The formation of P. cerasus and P. × gondouinii species both involved unreduced P. avium gametes. These abnormalities during meiosis occur at low frequencies and could be affected by genetic and environmental factors (Iezzoni and Hancock, 1984, 1996; Ramsey and Schemske, 1998). Nevertheless, we found two different groups of P. × goundouinii using A genome-specific markers. This suggests that the frequency of unreduced gamete production is sufficient to have led to two distinct hybridization events.

Detection of genome-specific markers

There are some limitations in our definition of genome-specific markers. Our sets of specific markers are stable with many P. avium samples (unpublished data), but the classification of markers was based on some unproven assumptions. The genetic diversity of P. avium has been shown to be weakly spatially structured (Mariette et al, 1997; Mohanty et al, 2001), but we have no data about impacts on the genetic diversity of any population bottleneck which could have accompanied the constitution of P. cerasus, nor the genetic drift since this constitution. Moreover, Beaver et al (1995) suggested that P. fruticosa, P. cerasus and P. avium share a common gene pool and/or are continually sharing alleles through introgression.

In each species, the genotypes studied in our sample did not represent the whole intraspecific genetic diversity. For example, P. cerasus analyzed in our sample were collected in French orchards and could originate from the same pool of progenitors. That is probably why the correspondence analysis, with only A and F genome-specific markers, respectively, did not reveal the clear genetic structure in P. cerasus, which has previously been reported (Iezzoni and Hancock, 1996).

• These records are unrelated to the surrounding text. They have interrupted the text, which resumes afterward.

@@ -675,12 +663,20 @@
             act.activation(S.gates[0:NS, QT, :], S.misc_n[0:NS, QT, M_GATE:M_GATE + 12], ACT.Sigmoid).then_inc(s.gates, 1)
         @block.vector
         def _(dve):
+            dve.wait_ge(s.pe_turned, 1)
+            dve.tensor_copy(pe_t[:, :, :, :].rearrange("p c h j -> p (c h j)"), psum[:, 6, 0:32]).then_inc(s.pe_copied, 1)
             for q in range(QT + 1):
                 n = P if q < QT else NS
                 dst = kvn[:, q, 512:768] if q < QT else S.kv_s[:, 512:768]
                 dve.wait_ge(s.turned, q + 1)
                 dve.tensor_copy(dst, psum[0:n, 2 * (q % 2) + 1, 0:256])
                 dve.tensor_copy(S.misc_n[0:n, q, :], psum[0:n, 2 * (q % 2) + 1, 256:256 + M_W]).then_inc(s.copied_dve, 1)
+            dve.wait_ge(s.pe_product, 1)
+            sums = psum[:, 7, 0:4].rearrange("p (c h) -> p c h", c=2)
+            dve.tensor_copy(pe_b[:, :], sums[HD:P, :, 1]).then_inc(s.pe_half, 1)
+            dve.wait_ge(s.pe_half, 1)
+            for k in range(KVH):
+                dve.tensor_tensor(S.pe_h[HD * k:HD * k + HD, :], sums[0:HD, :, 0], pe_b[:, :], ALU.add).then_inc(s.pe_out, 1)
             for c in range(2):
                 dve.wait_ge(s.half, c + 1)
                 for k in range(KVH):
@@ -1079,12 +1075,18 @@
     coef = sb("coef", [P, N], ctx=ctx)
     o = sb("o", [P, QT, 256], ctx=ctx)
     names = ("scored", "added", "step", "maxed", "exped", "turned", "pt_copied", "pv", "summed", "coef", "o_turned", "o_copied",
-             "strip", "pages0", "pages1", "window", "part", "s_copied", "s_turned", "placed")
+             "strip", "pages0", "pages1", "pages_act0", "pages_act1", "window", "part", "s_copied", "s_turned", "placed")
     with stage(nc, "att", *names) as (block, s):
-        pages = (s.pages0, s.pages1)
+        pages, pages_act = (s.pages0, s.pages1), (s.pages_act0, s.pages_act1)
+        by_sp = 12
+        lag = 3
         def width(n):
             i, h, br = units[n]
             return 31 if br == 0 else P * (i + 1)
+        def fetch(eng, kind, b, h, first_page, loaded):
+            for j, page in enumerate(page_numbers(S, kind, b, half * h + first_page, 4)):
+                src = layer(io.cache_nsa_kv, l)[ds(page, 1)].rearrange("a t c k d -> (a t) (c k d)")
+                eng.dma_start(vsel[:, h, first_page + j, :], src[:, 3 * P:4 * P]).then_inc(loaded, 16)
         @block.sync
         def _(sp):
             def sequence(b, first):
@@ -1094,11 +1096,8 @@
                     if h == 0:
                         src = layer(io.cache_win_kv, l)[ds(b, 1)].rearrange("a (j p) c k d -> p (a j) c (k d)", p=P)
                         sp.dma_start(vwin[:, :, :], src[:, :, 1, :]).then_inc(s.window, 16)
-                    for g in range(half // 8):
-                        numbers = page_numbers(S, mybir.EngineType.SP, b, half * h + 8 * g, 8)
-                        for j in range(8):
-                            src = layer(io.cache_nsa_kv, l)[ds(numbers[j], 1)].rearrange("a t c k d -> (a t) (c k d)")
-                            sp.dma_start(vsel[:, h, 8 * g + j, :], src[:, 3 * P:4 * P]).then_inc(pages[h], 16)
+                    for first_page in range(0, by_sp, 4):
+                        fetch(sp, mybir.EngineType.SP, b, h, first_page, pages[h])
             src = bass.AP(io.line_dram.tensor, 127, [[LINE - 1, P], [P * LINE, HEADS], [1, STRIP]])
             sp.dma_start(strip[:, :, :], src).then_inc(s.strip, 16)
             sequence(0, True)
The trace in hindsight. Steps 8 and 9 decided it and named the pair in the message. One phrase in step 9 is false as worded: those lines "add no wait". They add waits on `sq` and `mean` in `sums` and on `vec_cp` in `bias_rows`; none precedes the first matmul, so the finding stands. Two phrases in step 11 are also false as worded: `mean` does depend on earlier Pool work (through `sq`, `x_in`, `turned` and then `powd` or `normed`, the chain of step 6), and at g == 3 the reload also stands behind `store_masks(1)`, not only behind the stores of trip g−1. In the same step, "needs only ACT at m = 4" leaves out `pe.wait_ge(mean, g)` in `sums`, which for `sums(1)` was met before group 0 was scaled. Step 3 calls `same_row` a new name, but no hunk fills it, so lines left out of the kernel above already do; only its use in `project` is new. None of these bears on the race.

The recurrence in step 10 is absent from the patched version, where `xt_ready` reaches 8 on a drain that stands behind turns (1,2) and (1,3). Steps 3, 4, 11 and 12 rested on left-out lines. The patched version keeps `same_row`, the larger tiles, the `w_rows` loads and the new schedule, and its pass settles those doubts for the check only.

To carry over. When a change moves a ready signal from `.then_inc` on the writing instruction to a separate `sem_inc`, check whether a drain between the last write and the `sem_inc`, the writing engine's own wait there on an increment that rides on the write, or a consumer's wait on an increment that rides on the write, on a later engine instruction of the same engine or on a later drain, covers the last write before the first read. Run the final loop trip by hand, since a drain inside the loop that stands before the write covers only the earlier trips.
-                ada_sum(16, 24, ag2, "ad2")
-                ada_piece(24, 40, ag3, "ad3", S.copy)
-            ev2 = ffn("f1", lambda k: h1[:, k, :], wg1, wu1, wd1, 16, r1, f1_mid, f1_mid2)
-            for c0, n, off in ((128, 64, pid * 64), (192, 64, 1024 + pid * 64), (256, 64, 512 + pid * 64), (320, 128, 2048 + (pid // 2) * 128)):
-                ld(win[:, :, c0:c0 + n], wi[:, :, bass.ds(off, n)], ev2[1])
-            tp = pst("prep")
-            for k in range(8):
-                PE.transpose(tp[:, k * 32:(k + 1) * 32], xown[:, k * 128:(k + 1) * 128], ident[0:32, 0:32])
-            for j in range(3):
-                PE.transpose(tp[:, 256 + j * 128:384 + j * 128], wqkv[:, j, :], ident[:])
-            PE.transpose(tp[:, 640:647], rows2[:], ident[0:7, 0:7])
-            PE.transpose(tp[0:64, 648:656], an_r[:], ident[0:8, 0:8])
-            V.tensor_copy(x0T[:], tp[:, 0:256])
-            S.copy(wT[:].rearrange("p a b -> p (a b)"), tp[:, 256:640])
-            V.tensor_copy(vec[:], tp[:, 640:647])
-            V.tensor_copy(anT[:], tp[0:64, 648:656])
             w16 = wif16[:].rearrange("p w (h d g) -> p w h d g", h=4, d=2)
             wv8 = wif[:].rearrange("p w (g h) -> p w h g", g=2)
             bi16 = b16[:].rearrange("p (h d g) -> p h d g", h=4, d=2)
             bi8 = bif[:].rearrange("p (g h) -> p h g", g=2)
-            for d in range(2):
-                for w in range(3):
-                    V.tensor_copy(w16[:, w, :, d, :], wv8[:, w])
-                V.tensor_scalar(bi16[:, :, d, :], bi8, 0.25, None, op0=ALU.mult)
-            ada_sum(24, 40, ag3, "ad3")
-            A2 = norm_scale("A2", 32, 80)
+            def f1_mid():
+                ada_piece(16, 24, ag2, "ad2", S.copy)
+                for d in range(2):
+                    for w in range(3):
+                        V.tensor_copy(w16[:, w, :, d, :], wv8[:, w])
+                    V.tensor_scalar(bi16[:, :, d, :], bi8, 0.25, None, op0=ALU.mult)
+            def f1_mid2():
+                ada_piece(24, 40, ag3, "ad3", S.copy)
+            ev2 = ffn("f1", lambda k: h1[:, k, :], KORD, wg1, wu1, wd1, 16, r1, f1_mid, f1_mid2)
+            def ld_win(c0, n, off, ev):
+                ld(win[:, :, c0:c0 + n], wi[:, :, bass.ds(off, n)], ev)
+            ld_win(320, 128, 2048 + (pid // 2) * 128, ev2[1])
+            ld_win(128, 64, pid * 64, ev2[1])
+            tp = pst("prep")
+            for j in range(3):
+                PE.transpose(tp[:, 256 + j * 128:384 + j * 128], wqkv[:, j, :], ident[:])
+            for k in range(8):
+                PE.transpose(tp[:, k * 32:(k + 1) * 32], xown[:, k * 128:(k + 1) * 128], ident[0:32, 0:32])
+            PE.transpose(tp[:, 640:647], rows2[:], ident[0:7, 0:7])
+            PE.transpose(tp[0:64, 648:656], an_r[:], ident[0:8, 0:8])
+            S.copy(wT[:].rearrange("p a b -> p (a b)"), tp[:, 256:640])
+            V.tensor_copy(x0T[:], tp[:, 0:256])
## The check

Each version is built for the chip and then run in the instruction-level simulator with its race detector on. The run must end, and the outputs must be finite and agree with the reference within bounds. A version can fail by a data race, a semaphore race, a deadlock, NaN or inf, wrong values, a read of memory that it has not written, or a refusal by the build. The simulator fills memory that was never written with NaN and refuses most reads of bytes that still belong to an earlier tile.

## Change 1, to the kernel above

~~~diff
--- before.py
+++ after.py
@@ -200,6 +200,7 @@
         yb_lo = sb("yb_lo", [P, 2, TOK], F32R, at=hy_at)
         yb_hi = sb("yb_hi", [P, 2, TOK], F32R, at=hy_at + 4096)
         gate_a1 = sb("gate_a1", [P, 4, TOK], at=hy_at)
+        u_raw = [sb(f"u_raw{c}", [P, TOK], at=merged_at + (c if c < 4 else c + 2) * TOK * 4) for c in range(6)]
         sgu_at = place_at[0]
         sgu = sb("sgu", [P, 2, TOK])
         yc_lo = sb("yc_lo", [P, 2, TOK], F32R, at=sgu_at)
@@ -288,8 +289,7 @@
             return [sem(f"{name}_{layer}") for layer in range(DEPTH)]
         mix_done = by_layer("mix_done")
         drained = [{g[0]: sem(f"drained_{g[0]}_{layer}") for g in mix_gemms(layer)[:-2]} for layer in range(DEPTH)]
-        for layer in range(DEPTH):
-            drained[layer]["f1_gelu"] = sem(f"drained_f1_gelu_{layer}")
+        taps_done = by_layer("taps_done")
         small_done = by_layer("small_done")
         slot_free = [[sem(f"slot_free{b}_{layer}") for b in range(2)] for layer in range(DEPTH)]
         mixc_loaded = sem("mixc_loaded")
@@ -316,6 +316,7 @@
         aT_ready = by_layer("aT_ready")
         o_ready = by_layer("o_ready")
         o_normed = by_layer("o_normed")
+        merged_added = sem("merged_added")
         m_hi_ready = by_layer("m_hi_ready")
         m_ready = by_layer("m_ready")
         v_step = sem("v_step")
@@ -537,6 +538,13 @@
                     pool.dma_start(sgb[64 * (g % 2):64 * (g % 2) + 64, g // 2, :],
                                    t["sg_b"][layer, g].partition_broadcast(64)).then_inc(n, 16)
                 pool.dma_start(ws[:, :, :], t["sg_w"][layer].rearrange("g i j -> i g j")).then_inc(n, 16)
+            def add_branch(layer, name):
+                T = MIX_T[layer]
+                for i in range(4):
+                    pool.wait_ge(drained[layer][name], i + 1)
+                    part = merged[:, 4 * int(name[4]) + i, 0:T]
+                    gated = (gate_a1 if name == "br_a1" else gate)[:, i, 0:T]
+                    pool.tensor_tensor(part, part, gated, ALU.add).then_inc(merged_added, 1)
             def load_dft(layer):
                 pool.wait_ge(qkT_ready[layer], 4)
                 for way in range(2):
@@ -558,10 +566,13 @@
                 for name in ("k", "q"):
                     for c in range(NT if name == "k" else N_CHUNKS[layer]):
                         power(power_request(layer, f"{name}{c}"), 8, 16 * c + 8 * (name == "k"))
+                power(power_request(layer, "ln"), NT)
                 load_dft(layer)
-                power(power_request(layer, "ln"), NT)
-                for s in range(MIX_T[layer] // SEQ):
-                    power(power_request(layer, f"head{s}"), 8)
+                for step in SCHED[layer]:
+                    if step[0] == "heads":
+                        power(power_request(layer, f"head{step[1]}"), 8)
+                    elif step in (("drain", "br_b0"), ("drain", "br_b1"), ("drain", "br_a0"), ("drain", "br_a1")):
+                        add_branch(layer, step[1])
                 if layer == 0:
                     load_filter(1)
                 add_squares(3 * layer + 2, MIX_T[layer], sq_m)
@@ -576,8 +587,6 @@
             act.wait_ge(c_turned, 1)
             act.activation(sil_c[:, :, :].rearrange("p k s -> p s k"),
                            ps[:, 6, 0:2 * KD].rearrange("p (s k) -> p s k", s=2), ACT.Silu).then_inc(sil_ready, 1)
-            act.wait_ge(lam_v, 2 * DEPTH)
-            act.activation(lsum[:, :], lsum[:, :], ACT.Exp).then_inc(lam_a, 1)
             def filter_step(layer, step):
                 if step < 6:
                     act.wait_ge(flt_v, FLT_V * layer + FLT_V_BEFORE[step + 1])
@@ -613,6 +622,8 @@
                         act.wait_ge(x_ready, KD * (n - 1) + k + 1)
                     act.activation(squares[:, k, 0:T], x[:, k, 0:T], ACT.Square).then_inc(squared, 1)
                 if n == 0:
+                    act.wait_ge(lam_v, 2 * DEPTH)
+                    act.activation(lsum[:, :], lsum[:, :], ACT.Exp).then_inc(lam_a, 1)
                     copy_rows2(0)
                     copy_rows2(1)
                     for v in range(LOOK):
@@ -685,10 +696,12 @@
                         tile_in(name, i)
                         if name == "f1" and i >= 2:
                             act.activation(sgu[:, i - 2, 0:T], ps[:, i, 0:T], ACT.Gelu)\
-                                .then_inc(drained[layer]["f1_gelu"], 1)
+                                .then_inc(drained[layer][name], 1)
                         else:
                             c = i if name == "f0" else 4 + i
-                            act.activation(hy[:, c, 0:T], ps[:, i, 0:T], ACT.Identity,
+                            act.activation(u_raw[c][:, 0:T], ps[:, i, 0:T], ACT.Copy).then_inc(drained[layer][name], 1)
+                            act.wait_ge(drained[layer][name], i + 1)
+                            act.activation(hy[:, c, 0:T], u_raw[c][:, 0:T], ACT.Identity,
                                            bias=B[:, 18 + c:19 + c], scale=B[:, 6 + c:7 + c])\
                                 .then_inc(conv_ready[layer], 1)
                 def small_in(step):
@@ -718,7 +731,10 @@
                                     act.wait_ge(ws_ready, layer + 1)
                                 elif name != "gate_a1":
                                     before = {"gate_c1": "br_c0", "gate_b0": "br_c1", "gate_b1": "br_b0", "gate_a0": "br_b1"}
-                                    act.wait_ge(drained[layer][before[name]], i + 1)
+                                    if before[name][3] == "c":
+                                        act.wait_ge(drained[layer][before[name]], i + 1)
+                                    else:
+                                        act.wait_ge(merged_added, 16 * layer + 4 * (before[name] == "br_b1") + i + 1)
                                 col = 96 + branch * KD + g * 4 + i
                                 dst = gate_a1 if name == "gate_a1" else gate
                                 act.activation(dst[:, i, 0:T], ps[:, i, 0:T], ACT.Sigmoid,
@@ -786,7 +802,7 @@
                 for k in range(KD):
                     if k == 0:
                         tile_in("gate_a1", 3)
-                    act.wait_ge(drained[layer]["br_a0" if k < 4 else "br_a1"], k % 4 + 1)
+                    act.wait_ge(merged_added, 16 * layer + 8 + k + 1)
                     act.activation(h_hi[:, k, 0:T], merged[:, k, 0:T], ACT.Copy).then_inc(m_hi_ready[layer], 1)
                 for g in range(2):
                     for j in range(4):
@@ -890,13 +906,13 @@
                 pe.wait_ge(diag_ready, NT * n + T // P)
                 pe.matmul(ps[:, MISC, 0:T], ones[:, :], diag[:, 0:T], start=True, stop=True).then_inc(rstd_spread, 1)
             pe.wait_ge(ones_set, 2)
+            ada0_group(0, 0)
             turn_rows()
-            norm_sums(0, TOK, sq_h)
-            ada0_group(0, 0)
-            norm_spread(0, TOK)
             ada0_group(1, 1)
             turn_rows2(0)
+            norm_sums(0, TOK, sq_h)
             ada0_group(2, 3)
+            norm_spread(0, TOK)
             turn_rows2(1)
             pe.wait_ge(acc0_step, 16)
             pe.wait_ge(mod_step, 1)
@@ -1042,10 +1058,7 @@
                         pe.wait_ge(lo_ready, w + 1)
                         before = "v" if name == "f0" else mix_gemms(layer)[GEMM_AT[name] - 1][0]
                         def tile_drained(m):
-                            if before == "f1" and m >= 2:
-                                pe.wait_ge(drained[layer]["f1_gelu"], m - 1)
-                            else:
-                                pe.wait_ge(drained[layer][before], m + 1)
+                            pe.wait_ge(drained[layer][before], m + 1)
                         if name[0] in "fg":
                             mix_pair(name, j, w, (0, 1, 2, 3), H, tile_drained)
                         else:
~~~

To confirm that F genome-specific markers come from P. fruticosa, samples of this species should be genotyped. It would then be easier to classify each set of markers according to their presence or absence in each diploid species and in tetraploid species carrying the same genome: a procedure which has been successful in Gossypium (Abdalla et al, 2001).

A large number of crosses between species could occur within the genus Prunus and particularly within the subgenus Cerasus (Iezzoni et al, 1990; Webster, 1996). Backcrosses between P. cerasus and its progenitors exist. The four species P. avium, P. fruticosa, P. cerasus and P. × gondounii are often involved in many crosses with other species, even those from other botanical sections. For example, P. fruticosa could cross with Prunus canescens (Rehder, 1947). It would be very interesting to study all the Prunus subgenus Cerasus species, in order to analyse the genetic relationships between them and to have a better knowledge of the crosses involved.